Vale recordar que el gobierno nacional publicó el pasado 13 de noviembre el Decreto de Necesidad y Urgencia 1043/2018, donde asignó un bono de fin de año a los empleados del sector privado. Sin embargo, de esta normativa quedaron excluidos los trabajadores del sector público nacional, provincial y municipal; Régimen de Trabajo Agrario y del Régimen Especial de Contrato de Trabajo para el Personal de Casas Particulares.
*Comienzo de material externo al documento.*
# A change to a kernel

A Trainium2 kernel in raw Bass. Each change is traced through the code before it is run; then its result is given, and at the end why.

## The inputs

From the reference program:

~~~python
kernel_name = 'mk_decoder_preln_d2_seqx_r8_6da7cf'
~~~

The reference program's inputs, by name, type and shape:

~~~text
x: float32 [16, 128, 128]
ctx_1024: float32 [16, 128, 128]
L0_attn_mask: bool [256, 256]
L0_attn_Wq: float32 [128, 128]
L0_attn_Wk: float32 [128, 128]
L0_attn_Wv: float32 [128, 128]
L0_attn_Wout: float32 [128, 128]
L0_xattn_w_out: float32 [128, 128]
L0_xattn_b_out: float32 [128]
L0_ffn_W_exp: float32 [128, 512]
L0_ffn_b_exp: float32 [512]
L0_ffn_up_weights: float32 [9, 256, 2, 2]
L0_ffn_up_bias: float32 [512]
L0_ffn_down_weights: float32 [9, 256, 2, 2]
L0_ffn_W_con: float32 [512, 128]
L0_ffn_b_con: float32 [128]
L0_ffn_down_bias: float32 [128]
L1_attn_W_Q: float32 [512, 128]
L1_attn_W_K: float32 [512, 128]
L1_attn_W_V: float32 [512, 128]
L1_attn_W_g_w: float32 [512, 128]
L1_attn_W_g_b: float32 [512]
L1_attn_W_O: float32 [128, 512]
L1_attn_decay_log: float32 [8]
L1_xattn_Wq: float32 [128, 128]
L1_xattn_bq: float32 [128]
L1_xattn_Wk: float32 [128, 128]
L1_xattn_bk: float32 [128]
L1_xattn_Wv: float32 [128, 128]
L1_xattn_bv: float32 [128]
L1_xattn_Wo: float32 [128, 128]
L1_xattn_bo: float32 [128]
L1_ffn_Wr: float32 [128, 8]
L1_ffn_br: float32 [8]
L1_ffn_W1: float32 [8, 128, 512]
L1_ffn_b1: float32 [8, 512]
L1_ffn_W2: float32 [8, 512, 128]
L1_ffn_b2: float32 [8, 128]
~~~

Por eso Alberto Barra, secretario de prensa de UATRE, realizó a la Comisión Nacional de Trabajo Agrario (CNTA), dependiente del Ministerio de Trabajo, Empleo y Seguridad Social, el pedido formal de un pago único de $6.600. “Pedimos un bono que se pague en un solo pago pero en la negociación se va a establecer la modalidad, no queremos que nos vengan con un bono pagadero en cuotas”, había declarado el dirigente. Finalmente, el bono que se discutió “por fuera” del decreto presidencial fue de 5000$ y se abonará en dos cuotas, según se definió este lunes.